Lady Victoria Grayson has always considered herself a keen observer of human behavior. After battling a chronic childhood illness that kept her homebound for years, she journeys to London determined to have the adventure of a lifetime.
Jaded by his wartime profession as a spy, Lord Witt understands, more than most, that everyone is not always who they pretend to be. He meets Victoria after the regent requests an investigation into the activities of her physician brother, Lord Ravensmoore.
Witt and Victoria become increasingly entangled in a plot targeting the lords of Parliament. Victoria is forced to question how well she knows those close to her while challenging Witt’s cynical nature and doubts about God. Together they must confront their pasts in order to solve a mystery that could devastate their future.
The mystery takes center stage in this romantic suspense. Danger brings together a somewhat cynical hero, who would rather be raising his horses than spying on a fellow gentleman, and an adventure-seeking heroine, the sister of that gentleman. Together they seek to discover the person responsible for horrific attacks on the lords of Parliament—attacks instigated by a human, but not carried out by one.

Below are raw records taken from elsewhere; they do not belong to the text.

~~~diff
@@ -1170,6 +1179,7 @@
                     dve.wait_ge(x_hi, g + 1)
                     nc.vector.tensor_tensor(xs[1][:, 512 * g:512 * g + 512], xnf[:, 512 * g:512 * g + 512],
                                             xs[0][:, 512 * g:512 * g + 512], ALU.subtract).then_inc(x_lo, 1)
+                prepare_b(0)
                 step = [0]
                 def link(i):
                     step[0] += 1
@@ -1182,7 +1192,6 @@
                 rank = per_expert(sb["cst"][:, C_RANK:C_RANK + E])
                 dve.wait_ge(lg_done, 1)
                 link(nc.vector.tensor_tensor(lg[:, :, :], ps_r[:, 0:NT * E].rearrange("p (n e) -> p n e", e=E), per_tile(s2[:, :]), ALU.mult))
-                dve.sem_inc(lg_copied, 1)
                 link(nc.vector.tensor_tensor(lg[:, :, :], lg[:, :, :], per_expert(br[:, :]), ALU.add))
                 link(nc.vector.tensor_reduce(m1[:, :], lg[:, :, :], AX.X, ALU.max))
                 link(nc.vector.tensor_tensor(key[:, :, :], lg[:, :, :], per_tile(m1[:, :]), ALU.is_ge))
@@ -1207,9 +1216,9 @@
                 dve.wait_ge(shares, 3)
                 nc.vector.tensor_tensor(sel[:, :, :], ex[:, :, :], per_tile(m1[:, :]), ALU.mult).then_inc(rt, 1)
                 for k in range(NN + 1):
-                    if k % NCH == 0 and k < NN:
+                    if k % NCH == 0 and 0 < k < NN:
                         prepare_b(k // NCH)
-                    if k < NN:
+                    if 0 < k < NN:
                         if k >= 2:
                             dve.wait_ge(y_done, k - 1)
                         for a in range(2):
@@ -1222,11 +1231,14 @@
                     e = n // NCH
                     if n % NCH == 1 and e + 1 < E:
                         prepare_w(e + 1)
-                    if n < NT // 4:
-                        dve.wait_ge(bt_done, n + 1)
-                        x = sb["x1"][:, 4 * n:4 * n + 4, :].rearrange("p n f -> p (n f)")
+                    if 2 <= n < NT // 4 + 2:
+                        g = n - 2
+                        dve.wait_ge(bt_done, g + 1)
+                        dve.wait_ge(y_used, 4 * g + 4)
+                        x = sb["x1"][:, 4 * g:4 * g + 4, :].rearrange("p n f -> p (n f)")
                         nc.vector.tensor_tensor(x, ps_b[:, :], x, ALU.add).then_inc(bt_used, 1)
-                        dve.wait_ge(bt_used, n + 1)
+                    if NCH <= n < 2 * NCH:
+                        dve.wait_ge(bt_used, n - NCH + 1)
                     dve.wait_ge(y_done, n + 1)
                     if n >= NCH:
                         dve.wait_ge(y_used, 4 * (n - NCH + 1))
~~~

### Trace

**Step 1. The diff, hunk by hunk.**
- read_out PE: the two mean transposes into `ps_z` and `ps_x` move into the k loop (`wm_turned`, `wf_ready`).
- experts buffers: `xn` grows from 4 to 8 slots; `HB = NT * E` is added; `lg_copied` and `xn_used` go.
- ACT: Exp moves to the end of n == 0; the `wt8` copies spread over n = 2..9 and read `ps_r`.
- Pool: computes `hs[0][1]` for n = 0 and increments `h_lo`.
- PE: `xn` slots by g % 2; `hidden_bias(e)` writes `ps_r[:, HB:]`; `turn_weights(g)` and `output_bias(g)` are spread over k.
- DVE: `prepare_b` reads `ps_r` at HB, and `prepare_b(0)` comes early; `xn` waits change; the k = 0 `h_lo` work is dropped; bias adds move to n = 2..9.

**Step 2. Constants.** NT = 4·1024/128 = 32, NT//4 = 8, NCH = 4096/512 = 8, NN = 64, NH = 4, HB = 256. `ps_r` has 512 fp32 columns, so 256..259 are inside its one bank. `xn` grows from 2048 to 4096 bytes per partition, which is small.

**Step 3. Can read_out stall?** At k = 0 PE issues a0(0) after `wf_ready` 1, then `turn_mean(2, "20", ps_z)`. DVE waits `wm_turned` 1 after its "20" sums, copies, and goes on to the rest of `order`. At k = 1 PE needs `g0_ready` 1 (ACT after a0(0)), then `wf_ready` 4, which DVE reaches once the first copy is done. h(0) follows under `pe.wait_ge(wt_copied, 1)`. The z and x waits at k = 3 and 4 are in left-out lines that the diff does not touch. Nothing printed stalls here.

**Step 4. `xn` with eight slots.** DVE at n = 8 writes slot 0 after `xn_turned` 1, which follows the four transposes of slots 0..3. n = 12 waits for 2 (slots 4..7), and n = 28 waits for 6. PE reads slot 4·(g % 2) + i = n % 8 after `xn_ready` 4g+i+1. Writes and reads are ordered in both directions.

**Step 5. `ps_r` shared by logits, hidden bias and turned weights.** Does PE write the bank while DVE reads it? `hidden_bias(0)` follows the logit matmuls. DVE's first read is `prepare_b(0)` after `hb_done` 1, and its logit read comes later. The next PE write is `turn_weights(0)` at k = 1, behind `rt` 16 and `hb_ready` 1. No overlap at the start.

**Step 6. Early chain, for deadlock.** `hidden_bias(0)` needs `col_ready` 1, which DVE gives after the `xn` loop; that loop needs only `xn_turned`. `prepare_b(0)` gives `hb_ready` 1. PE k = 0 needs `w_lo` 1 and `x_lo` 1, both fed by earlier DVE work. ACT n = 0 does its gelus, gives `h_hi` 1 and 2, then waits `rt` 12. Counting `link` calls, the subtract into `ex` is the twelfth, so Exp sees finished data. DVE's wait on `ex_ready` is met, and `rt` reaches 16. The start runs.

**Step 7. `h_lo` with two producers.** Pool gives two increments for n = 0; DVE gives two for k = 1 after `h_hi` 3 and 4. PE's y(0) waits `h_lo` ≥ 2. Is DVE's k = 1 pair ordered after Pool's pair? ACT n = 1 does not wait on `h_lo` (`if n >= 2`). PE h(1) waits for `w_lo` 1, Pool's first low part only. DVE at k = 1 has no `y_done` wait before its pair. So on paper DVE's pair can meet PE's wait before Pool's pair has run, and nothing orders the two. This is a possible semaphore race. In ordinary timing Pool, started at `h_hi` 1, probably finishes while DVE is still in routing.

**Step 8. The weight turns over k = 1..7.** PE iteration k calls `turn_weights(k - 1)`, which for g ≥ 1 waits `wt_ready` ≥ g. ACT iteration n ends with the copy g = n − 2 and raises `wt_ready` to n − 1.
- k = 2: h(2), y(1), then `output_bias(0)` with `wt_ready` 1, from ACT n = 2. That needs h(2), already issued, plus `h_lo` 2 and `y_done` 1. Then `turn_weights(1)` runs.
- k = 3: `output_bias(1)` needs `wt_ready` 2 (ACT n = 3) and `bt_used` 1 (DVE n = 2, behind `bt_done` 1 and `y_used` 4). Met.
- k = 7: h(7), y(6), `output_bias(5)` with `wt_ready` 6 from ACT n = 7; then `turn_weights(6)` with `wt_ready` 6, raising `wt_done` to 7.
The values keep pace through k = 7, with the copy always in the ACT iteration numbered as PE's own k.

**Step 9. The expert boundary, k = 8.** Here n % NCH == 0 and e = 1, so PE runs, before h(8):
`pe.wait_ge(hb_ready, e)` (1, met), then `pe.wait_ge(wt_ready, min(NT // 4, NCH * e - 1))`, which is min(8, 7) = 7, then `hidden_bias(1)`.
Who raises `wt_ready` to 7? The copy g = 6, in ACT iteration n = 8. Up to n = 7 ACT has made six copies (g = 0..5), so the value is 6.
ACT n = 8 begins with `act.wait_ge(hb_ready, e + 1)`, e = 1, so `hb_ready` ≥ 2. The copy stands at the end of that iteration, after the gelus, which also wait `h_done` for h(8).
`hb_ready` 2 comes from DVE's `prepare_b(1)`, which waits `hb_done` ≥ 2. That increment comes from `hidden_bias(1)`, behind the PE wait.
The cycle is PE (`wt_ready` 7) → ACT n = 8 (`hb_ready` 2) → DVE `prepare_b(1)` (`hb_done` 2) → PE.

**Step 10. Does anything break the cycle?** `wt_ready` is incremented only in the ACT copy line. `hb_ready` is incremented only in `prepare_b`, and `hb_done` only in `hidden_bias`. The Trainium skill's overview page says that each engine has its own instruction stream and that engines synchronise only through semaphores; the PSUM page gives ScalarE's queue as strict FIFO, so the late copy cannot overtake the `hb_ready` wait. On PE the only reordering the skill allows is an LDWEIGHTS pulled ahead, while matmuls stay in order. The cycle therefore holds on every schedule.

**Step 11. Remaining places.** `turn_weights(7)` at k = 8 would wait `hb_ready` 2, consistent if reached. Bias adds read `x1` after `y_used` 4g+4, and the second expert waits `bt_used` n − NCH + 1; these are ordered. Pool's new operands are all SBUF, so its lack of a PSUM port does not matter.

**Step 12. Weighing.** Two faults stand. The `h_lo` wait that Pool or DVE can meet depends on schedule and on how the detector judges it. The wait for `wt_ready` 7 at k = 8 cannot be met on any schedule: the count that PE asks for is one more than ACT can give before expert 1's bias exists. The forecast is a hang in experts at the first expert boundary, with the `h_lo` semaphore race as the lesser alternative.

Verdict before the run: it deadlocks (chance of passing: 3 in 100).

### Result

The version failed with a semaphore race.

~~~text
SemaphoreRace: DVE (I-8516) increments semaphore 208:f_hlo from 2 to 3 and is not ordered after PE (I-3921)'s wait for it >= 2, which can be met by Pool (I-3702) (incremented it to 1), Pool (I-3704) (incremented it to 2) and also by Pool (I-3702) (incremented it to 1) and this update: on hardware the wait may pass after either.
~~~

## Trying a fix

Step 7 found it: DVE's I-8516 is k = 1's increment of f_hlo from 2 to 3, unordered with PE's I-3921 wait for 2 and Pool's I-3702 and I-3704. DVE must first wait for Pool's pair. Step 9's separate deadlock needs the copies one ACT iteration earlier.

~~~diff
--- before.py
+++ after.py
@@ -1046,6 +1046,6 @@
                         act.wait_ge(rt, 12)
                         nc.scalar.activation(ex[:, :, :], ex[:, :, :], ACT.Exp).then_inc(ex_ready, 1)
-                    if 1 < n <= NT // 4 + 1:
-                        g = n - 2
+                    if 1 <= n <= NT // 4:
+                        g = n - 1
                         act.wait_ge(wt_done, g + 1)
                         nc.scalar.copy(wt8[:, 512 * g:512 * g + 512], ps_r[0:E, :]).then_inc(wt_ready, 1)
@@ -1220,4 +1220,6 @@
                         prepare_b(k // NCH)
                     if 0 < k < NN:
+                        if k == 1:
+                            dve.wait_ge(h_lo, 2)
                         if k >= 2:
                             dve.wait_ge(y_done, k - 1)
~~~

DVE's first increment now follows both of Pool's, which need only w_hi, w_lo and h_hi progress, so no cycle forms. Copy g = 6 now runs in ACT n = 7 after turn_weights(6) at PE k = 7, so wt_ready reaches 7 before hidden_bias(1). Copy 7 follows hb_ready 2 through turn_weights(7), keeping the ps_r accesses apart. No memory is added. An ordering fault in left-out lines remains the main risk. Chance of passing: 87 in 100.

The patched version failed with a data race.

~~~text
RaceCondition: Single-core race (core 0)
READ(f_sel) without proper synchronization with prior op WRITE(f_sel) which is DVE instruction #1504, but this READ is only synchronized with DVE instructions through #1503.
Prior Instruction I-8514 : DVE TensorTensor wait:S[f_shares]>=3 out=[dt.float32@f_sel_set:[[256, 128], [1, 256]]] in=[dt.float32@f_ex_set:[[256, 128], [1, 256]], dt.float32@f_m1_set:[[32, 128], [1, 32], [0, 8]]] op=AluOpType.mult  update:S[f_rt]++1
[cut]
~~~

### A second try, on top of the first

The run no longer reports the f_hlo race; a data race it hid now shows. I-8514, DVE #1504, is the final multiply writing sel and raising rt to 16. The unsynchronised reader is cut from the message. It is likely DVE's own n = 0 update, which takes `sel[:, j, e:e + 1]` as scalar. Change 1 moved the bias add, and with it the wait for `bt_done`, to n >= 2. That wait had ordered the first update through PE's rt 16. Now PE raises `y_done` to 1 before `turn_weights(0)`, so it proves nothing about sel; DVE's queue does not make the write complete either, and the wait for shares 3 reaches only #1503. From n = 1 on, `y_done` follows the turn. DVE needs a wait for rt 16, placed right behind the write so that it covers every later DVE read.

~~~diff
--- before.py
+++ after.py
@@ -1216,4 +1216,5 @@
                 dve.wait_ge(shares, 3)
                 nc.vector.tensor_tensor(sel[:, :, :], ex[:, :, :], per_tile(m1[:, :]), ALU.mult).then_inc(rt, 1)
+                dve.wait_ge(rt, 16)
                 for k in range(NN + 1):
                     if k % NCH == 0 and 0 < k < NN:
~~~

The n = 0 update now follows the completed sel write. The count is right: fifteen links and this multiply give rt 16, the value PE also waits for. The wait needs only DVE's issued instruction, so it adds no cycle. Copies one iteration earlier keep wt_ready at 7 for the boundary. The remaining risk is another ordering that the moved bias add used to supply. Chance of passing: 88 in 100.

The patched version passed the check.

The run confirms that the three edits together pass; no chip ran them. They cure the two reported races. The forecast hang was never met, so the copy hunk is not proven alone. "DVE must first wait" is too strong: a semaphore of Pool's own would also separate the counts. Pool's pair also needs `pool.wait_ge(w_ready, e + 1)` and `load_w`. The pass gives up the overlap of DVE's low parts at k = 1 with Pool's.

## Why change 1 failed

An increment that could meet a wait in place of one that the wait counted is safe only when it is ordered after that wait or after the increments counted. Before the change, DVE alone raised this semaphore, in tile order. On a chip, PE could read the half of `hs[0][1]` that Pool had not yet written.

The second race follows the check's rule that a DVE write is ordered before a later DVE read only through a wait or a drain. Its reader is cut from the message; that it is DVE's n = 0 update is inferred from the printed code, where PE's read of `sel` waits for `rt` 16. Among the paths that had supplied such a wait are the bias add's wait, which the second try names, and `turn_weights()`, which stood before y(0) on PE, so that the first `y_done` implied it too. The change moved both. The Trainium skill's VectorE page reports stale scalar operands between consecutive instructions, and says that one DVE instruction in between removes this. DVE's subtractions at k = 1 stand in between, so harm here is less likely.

Victoria is a fresh face. She’s spunky. Naive. A little spoiled. And irresistable to Lord Witt. Jonathon Denning, aka Lord Witt, finds himself in the prickly position of being smitten with Victoria while risking the ire of the Prince Regent if his infatuation interferes with his duty.
Jillian Kent’s Chameleon, the second book in The Ravensmoore Chronicles is not your run-of-the-mill Regency novel. Yes, it ‘s filled with lords and ladies. Yes, they attend a ball with other members of the ton. Yes, there’s a romance. There are even scenes with “Prinny.” But this book delves deeper into the less romantic side of early nineteenth-century London.
The reader is immediately drawn into the setting of a mist-shrouded London park and what is discovered there. From then on, the story rolls like the wheels of a speeding coach and four through the townhomes of the ton and behind the walls of Bedlam.
Though it’s not a heavy tale, Ms. Kent takes us into the world of the mentally ill, someplace we don’t usually go in a novel about Regency England. While the culprit was not a total surprise, she did get me with the twist. Good job!
Bottom line: If you enjoy regency romances or if your favorite genre is mystery/suspense, Chameleon is well worth the read.
What book has held the boldest “Wow! I wasn’t expecting that!” ending for you?
Disclosure of Material Connection: This book came to me free from Realms with the hope that I would mention it on this blog. There was no requirement for me to write a positive review and the opinions I have expressed above are my own. I am disclosing this in accordance with the Federal Trade Commission’s 16 CFR, Part 255.